Life: Pride of Britain Awards and Why They’re Important

Last night with a glass of wine and some snacks, I settled into watch the Pride of Britain Awards in association with TSB on ITV. It was the first time I’d watched the show with the rest of the country, and I really enjoyed live-tweeting with the rest of the Twitter community and it was great to see so much support for the brave, inspirational winners of 2017.

As you know, I’m a full supporter of looking after ourselves and our mental health, and shows like the Pride of Britain Awards remind us that no matter how hard life can be, we have the power to live our lives to the fullest. Happiness comes from inside, and our strength can overcome whatever life throws at us.

All of the winners this year were truly inspirational figures, but here are some of the people that really stood out for me. The very first award winner was a young four year old girl, Suzie McCash, whose incredible presence of mind helped to save her mother’s life when she suddenly stopped breathing and collapsed in their home. This FOUR YEAR OLD CHILD decided to call 999 , got an ambulance to come round and while waiting for the ambulance, went to the neighbour’s house for extra help. I couldn’t believe how mature and level-headed this child was and it just goes to show what children are capable of. A very proud mum, I’m sure.

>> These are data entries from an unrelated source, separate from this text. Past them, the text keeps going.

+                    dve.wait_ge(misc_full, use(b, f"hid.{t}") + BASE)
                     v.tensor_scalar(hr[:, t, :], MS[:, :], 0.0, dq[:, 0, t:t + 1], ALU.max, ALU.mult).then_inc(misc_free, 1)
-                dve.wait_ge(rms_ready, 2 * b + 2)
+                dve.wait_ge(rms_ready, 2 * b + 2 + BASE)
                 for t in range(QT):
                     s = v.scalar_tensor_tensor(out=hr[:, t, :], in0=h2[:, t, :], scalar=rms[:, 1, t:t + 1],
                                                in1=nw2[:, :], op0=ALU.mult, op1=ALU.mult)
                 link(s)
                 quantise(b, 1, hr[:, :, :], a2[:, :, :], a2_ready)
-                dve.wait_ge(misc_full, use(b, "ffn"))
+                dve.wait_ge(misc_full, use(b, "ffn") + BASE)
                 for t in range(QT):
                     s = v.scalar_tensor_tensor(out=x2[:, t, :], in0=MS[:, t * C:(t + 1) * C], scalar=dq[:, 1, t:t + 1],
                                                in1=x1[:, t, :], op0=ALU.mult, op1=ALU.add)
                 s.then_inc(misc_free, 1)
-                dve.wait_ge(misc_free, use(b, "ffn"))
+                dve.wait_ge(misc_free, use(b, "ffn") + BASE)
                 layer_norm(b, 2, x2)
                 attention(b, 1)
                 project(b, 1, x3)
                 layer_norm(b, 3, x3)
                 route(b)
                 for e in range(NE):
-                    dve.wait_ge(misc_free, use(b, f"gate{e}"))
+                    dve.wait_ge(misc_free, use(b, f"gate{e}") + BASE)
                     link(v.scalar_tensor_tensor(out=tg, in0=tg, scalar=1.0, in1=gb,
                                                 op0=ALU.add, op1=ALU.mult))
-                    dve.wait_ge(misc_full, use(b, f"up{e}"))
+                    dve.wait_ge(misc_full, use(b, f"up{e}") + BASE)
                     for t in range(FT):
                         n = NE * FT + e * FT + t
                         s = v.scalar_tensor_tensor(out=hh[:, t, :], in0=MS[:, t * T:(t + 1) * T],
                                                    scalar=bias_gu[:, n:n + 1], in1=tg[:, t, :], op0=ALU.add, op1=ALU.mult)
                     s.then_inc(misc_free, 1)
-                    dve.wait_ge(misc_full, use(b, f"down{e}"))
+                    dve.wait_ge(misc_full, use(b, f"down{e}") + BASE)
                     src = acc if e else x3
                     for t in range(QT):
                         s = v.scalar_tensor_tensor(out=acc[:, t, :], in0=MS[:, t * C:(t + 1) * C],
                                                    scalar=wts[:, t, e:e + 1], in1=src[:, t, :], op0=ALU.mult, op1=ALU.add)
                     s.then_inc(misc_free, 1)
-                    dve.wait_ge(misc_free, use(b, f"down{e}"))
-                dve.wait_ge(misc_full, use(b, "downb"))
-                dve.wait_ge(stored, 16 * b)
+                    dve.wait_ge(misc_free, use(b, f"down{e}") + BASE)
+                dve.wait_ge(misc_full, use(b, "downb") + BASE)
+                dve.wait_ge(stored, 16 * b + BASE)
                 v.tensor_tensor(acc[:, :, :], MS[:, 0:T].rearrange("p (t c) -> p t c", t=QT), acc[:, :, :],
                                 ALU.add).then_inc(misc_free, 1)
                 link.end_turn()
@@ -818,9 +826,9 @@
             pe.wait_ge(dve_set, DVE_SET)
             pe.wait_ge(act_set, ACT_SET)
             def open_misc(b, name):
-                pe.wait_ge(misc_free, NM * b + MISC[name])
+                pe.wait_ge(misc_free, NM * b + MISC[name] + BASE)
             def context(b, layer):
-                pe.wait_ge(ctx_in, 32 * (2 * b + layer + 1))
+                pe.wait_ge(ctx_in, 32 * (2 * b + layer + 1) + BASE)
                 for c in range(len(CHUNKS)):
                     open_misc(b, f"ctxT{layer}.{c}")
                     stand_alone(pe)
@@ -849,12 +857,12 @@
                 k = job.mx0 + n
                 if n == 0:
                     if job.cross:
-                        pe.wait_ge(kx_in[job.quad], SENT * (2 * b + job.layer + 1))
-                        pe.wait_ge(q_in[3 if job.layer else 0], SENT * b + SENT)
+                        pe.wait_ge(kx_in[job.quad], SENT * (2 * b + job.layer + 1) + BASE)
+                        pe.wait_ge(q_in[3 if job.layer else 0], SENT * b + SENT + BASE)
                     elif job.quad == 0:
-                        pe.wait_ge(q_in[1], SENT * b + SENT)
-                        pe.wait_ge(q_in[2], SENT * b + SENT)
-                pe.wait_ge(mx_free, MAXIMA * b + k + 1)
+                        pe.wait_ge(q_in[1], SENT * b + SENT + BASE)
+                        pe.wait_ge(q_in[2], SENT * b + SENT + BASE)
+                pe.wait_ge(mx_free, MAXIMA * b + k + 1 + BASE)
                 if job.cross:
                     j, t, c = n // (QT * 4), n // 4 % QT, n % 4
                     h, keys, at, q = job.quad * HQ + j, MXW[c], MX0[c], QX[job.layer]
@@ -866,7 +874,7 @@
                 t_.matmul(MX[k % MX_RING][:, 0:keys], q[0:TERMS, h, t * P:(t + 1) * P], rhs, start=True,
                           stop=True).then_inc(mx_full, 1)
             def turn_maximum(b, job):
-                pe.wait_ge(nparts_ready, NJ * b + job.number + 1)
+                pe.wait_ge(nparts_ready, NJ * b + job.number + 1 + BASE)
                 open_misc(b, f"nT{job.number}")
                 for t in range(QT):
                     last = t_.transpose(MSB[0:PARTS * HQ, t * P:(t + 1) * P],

Another youngster who blew me away was Moin Younis, who won the Teenager of Courage Award. Moin suffers from a rare genetic skin disorder and goes through hours of agonising treatment every single day, yet has one of the most charismatic and hilarious personalities I’ve ever come across. Though doctors informed his parents he would not live past his first birthday, the now 17 year old Moin is an ambassador for Acorns Children’s Hospice, offering advice and support to other desperately ill children. He is an incredibly funny, charming and strong boy; and proves that a positive attitude can truly change your life.

This year’s winner of the TSB Community Partner Award was Fraser Johnston, whose pioneering scheme, which gives isolated elderly people a new lease of life by taking them for invigorating countryside rides, has inspired millions. One of the community issues I feel needs more acknowledgement is loneliness in old age; many of us don’t realise how isolated some older people are and how important it is to take care of the elderly. After discovering that more than half a million older people only go outside once a week or less, Fraser spends every day out on his trishaw bike, taking residents of Scotland out for trips through the countryside. He helped set up the Cycling Without Age scheme in March 2016, and now Fraser and a team of 30 volunteers have taken out over 150 care home residents, all aged over 85, many of whom are immobile. I think this is truly amazing, selfless and inspirational, a truly deserved award, well done Fraser!

With so many terrible, scary and evil things going on in the world, the reason the Pride of Britain Awards is so important is that it reminds us of the good in our communities. The people that find strength in the darkest of times, and those who dedicate their lives to helping others. These people deserve recognition in a media-ruled world where only the bad is reported on, and are an inspiration to us all. Congratulations to all of this year’s winners!